More than half of patients with CAFs have been reported to be possibly completely asymptomatic [1]. The reported clinical presentations are angina, atypical chest pain, syncope, dyspnea, palpitation, congestive heart failure, arrhythmia, and rarely sudden cardiac death due to rupture of an aneurysm [1]. Anginal symptoms could result from the coronary steal phenomenon. Especially in patients with CAFs with hypertrophy, aggravated imbalance of oxygen demand/supply in the myocardium can lead to chest pain and myocardial ischemia. Clinical suspicion and diagnosis of CAFs are difficult. Presence of myocardial ischemia may be confirmed by using a treadmill test and myocardial perfusion single-photon emission computed tomography [9, 11, 12], but these methods have limited diagnostic capabilities. Still, in most cases, CAFs are identified during routine coronary angiography and emergent catheterizations [12]. With the development of the resolution of coronary computed tomography, noninvasive methods for diagnosis of CAFs including microfistulas have become available [13, 14]. Therefore, we think that the role of echocardiography emerged to be more important in determining whether invasive coronary angiography is required. Dresios et al. [4] reinforced the role of Doppler echocardiography in multimodalities for cardiac imaging.
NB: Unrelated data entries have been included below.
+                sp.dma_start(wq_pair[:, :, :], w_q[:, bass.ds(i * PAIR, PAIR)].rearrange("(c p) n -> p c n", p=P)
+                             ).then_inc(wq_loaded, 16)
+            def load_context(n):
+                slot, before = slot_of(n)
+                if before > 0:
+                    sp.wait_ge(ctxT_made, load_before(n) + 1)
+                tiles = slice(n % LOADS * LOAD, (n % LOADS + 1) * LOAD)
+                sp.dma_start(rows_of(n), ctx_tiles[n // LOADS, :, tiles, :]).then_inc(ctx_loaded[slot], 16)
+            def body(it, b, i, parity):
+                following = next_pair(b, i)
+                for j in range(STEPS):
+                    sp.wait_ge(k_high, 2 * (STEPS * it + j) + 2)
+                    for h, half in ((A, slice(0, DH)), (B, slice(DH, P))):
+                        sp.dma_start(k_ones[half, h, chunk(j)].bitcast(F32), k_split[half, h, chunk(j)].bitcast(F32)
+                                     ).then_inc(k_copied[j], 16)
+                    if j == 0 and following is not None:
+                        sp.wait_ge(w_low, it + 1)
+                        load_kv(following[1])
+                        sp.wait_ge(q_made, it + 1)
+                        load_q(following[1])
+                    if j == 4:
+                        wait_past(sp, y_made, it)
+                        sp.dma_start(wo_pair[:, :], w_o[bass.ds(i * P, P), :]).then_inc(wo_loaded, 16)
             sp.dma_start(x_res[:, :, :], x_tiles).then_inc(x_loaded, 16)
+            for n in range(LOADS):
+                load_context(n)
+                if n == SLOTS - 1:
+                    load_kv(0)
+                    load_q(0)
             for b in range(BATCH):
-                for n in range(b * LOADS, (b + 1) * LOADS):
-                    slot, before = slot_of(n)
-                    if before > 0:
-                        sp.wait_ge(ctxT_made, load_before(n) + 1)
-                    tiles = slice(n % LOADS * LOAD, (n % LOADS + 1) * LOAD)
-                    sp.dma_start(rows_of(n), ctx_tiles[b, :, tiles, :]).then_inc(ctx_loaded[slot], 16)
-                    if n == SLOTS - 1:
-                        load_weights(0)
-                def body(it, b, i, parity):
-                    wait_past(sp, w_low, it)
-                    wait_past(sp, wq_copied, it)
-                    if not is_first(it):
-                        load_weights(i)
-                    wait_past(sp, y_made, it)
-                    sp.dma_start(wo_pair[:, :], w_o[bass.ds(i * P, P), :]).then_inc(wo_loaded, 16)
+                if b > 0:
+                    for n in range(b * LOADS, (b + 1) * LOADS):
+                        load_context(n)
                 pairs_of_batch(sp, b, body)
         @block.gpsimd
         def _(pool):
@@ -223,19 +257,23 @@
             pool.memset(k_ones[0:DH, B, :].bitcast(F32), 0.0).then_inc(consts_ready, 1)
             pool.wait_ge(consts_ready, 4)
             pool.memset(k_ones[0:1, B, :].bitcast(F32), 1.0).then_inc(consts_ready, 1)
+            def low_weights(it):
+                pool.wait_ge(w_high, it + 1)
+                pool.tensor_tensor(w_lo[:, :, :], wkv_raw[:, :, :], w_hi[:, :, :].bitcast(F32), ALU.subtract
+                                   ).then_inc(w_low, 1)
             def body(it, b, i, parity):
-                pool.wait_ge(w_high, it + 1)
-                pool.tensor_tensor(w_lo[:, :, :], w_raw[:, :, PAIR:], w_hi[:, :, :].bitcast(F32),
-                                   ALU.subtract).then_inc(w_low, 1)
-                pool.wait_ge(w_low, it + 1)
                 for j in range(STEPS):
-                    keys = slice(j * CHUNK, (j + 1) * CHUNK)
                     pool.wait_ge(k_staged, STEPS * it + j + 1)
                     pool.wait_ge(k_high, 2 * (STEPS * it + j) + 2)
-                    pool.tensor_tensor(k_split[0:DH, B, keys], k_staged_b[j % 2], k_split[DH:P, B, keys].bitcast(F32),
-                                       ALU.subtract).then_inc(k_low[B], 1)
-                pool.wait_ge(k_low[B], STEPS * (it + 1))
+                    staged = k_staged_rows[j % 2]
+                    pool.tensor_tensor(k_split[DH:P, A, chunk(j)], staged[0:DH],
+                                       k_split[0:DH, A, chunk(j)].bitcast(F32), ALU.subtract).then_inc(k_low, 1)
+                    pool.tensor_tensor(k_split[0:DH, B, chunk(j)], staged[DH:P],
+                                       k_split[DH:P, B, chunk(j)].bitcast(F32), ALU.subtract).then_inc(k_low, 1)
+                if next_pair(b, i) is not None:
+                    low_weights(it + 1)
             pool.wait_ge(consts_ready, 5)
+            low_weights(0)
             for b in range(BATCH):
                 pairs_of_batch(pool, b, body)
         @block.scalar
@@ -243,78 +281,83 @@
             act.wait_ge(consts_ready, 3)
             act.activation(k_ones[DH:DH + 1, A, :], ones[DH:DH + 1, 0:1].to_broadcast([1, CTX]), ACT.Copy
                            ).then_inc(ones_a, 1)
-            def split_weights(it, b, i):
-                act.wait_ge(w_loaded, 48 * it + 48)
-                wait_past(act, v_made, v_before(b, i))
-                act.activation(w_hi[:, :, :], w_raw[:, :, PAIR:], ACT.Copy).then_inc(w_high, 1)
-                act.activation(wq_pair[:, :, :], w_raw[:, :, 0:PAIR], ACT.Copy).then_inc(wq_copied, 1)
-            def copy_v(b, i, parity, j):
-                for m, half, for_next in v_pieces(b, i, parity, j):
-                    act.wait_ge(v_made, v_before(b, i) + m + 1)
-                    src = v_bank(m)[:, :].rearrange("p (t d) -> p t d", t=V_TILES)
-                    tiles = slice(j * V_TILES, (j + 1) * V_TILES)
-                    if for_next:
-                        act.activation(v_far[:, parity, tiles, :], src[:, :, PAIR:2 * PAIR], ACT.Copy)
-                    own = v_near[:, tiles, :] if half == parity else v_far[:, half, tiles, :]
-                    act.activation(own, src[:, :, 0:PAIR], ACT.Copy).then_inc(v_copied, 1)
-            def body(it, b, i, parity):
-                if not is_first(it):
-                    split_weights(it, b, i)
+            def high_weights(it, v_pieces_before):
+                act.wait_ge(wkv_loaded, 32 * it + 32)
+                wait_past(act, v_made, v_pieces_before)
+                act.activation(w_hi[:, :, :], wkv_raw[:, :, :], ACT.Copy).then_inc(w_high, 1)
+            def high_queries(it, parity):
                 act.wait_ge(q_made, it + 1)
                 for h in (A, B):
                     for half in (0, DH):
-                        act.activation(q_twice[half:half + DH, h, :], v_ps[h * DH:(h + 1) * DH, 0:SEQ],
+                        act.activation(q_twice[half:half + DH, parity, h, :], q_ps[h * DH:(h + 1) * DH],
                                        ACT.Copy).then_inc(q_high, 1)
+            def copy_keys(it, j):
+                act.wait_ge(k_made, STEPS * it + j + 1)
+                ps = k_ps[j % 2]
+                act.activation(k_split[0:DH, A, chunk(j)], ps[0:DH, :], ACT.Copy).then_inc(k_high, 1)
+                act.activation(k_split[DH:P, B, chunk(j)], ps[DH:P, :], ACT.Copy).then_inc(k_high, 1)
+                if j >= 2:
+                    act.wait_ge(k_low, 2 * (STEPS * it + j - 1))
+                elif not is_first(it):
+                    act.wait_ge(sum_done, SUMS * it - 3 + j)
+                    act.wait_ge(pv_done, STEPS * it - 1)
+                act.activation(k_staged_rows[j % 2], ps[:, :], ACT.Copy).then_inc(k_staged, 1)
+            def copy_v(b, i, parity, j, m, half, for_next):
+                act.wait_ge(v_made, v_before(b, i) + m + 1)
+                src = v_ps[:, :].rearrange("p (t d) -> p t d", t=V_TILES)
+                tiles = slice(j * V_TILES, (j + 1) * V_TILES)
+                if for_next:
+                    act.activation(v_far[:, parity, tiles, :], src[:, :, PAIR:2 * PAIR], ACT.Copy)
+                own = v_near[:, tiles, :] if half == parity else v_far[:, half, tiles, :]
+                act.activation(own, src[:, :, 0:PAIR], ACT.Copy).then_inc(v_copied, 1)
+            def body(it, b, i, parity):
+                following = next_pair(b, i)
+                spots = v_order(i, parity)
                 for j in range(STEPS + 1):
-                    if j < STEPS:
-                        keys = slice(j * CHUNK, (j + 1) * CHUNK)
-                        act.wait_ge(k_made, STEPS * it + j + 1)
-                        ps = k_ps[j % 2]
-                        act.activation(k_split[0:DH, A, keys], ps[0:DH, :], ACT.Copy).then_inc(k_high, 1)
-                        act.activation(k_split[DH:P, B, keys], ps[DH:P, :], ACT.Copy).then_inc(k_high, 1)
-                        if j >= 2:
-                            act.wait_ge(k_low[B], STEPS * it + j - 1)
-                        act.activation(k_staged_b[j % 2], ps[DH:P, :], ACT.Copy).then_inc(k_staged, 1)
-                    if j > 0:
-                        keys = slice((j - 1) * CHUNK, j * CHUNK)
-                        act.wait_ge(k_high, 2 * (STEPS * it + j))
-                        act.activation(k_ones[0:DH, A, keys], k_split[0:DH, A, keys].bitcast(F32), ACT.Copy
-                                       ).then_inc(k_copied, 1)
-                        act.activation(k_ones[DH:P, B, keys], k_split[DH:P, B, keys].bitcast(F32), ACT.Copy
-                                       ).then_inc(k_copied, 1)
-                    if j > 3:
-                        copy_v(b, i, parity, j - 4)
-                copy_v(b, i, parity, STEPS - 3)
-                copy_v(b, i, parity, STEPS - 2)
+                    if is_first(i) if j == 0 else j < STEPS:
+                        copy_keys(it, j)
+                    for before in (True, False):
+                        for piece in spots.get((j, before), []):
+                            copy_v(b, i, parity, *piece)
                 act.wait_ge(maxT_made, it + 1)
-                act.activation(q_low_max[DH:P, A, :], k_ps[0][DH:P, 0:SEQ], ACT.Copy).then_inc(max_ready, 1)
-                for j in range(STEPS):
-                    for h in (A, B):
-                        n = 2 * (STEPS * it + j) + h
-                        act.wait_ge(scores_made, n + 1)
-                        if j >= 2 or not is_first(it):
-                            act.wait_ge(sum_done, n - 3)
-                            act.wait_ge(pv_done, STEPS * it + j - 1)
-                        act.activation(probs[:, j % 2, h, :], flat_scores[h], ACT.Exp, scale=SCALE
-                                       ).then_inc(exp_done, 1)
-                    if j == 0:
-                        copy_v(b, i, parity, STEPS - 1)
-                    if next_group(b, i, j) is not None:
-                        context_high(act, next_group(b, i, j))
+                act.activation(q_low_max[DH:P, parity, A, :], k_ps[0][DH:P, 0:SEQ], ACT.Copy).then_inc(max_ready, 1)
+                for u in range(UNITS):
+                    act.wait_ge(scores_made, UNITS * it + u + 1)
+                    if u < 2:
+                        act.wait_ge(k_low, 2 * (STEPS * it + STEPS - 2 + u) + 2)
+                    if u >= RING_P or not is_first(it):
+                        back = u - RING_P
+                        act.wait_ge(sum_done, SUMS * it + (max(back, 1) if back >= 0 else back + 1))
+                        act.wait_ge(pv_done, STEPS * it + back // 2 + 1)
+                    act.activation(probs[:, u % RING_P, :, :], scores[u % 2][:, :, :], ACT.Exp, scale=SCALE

No guideline has been established for the management of patients with micro-CAFs. Conventional medical management is essential. Beta-blockers, calcium channel blockers, or nitrate is usually recommended for ischemia. Our patient was treated medically and remained asymptomatic.

In conclusion, we report a rare case of multiple microfistulas of both coronary arteries that drained into the LV associated with AHCM. In addition, close inspection of color and flow patterns on Doppler echocardiography is important in screening for the cause of chest pain in AHCM.

Ethical Approval

The identity of the patient was absolutely preserved.

Conflict of Interests

The authors declare that there is no conflict of interests regarding the publication of this paper.